Data Science

Data Science Bootcamp (in Arabic)

I led content development for a new online Data Science Bootcamp form barmej.com. I wrote the content of six courses that span topics such as introduction to data science, basics of data cleaning, machine learning, and model validation techniques. Each course comes with its own tutorials, labs, and projects that aim to enhance comprehension not just from a theoretical point of view but also from a very practical, hands-on perspective.

Datasets

I created many public and unique datasets by scraping them from the public domain sources:

Hadith Dataset

Hadith (an Arabic word) refers to the words and actions of Prophet Mohammed. Those collections of Hadiths have been transmitted through generations of Muslim scholars until they have been collected and written in big collections. The chain of narrators is the main area of study in Islamic scholarship because a single hadith may have multiple chains of narrators (that may or may not overlap). However, it has mainly remained a qualitative field where scholars of Hadith try to determine the authenticity of Hadiths by investigating and validating the chains of narrators who transmitted a given hadith. Further, the raw texts of Hadiths have not yet been used in qualitative approaches in data analysis. I hope this dataset makes it easier to further progress in this direction.

Hadith dataset contains the set of all Hadiths from the six primary hadith collections. The data is scraped from http://qaalarasulallah.com/. Note that the chain_indx column refers to the scholar_indx column in Hadith Narrators Dataset.

Notably, this is a very draft version of the dataset as it is not validated. For example, the number of Hadiths in this dataset is much higher than the real number of Hadiths contained in those sources. This may be due to a bug in my script. Further actions will be taken to further clean up this dataset. However, as it is right now, it can be used to prototype certain analyses in those areas.

Hadith Narrators Dataset

Hadith (an Arabic word) refers to the words and actions of Prophet Mohammed. Those collections of Hadiths have been transmitted through generations of Muslim scholars until they have been collected and written in big collections.

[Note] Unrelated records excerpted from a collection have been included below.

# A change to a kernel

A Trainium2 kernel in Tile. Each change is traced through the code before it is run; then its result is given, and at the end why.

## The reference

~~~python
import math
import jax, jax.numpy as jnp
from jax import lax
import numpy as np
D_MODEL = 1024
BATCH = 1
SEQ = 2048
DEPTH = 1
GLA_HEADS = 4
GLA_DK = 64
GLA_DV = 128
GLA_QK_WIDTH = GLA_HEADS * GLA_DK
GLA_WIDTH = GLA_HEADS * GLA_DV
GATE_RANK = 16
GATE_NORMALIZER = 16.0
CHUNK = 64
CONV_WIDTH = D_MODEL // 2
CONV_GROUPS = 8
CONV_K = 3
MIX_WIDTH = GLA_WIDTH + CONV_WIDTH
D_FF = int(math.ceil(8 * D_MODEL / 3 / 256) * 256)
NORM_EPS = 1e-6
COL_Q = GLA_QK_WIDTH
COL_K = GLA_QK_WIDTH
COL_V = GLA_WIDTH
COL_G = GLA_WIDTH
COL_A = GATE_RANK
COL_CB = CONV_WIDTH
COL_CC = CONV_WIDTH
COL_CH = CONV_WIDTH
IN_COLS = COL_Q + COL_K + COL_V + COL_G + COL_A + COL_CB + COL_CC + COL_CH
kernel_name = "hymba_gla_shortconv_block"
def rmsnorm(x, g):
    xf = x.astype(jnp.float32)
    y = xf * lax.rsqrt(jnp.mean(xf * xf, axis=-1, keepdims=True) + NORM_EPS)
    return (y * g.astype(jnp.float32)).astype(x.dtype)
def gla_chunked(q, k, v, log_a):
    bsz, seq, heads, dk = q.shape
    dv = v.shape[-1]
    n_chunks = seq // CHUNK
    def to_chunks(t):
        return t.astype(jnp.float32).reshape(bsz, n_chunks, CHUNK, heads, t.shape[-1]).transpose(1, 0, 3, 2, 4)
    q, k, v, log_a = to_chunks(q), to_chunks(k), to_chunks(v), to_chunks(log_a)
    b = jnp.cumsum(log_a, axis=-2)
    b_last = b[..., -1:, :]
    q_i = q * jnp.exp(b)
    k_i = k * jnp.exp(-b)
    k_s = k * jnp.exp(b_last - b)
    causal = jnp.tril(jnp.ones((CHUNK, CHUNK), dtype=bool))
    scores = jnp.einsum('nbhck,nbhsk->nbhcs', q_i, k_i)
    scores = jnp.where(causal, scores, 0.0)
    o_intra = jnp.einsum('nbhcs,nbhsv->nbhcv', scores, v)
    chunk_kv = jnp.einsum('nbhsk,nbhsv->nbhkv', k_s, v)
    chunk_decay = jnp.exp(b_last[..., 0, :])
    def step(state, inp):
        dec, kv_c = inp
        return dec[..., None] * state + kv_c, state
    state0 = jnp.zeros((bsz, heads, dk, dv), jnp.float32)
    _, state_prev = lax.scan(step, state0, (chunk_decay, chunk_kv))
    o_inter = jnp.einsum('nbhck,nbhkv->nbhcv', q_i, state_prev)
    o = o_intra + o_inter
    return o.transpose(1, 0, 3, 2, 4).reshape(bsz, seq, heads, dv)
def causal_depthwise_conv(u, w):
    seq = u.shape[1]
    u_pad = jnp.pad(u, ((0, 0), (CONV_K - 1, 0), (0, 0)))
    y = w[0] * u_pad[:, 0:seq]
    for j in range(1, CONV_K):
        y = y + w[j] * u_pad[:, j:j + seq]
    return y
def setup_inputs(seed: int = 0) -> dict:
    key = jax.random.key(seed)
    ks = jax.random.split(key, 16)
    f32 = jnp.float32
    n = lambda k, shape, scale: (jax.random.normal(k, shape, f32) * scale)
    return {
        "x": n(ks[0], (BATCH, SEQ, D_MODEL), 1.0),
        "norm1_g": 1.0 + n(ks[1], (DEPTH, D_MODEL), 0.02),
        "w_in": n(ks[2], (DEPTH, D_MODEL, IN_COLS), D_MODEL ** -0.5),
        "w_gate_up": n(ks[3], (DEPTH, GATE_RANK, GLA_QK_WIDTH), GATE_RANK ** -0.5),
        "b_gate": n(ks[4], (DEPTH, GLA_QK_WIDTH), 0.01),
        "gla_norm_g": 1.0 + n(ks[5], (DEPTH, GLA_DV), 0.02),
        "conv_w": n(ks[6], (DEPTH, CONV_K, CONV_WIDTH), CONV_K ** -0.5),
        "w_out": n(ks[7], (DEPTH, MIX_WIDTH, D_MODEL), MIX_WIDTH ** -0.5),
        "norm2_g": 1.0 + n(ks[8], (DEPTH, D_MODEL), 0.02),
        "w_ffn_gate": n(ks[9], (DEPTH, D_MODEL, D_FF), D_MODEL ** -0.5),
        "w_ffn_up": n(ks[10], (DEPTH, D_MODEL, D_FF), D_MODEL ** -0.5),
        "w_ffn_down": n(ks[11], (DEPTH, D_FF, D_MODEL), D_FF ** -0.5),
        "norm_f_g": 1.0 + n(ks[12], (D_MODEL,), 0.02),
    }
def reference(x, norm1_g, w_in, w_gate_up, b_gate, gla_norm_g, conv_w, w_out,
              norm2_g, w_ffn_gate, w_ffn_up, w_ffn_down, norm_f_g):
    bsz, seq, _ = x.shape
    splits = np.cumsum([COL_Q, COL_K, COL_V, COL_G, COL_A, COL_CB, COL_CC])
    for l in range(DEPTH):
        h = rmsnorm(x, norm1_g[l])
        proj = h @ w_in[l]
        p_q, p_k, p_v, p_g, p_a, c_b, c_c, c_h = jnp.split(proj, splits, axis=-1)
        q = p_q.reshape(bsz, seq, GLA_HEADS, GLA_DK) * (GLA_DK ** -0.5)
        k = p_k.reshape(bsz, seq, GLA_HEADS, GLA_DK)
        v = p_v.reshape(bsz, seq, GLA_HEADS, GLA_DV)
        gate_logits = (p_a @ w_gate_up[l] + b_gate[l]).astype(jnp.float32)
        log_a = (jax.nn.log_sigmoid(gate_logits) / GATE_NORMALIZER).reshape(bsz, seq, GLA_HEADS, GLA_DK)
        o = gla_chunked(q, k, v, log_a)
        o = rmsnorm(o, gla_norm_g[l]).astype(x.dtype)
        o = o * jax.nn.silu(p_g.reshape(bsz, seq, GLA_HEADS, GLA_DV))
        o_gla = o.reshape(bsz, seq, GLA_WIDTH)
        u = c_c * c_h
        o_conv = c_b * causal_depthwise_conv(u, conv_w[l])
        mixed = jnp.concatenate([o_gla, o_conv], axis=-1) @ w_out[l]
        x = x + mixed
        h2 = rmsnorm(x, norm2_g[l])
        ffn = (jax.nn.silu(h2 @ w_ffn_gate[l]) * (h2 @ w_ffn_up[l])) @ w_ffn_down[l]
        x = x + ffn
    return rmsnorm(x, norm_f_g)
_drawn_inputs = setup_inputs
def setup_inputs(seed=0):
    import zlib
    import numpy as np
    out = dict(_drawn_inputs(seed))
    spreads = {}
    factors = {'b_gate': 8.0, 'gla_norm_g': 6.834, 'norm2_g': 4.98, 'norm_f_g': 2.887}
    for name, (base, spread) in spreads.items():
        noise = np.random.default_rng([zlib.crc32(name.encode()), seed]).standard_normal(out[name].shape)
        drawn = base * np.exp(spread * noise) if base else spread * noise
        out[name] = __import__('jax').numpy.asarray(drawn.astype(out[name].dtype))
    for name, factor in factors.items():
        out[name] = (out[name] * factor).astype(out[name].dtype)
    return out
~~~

The chain of narrators is the main area of study in Islamic scholarship because a single hadith may have multiple chains of narrators (that may or may not overlap). However, it has mainly remained a qualitative field where scholars of Hadith try to determine the authenticity of Hadiths by investigating and validating the chains of narrators who transmitted a given hadith.

This unprecedented dataset contains over 24,000 scholars and narrators along with their teachers/students (and other metadata as well) which will provide a macroscopic overview of how and where hadith have been preserved in the early days of Islam. The dataset can also answer many other questions about whether certain schools of scholarships are more prolific in preserving hadiths than others.

Arabic Poetry Dataset (6th – 21st century):

Arabic poetry is the oldest and most prominent form of Arabic literature today. Ancient Arabic poetry is probably the primary source for describing the social, political and intellectual life in the Arab world. Modern poetry has gone through major changes and shifts both in the form and in the topics.

The dataset contains over 58K poems that extend from the 6th century to the present day. Along with each poem, poem metadata have also been scrapped such as the poet’s name, the poem, and its category. The data were scraped from adab.com

EDAs and fun projects

Exploratory data analysis of crimes in Chicago (2005-2016)

Crime in Chicago is a very interesting topic for exploration for all kinds of reasons. Personally, I have been living in Chicago for a couple of months and crime here is always a topic of conversation with friends and family. Another reason is the availability of huge amounts of publicly available (high quality) crime datasets open for data scientists to mine and investigates such as this one.

In this notebook, I am going to explore more about crime in Chicago and try to answer a few questions:

  • How has crime in Chicago changed across years? Was 2016 really the bloodiest year in two decades?
  • Are some types of crimes more likely to happen in specific locations or specific time of the day or specific day of the week than other types of crimes?

Exploratory Analysis of Emoji usage in Saudi Twitter (in Arabic)

In this notebook (that gained large popularity in Twitter), I explore the semantic space underlying the new language of our time: emojis. Those are a few questions that I tried to answer: How emojis are being used? what kind of emotions do they deliver? How do those patterns change in different cities? Can we derive a semantic analysis model based on the sentiment of the emojis? and much more. The notebook is in Arabic.

Harvard Business Reviews in 90 Years

In this project, I used a very cool multivariate technique called Correspondence Analysis to analyze the corpus of Harvard Business Review articles from 1922 to 2012. The result of this project is summarized in a stunning 2D chart of what words were most unique to which years. The chart itself says a lot about the history of the world in the last century.

Arabic AI Songwriter

In this project, I use an LSTM-Recurrent Neural Network (RNN) to learn the embedding space of more than 15,000 Arabic songs and then use this space to generate new lyrics.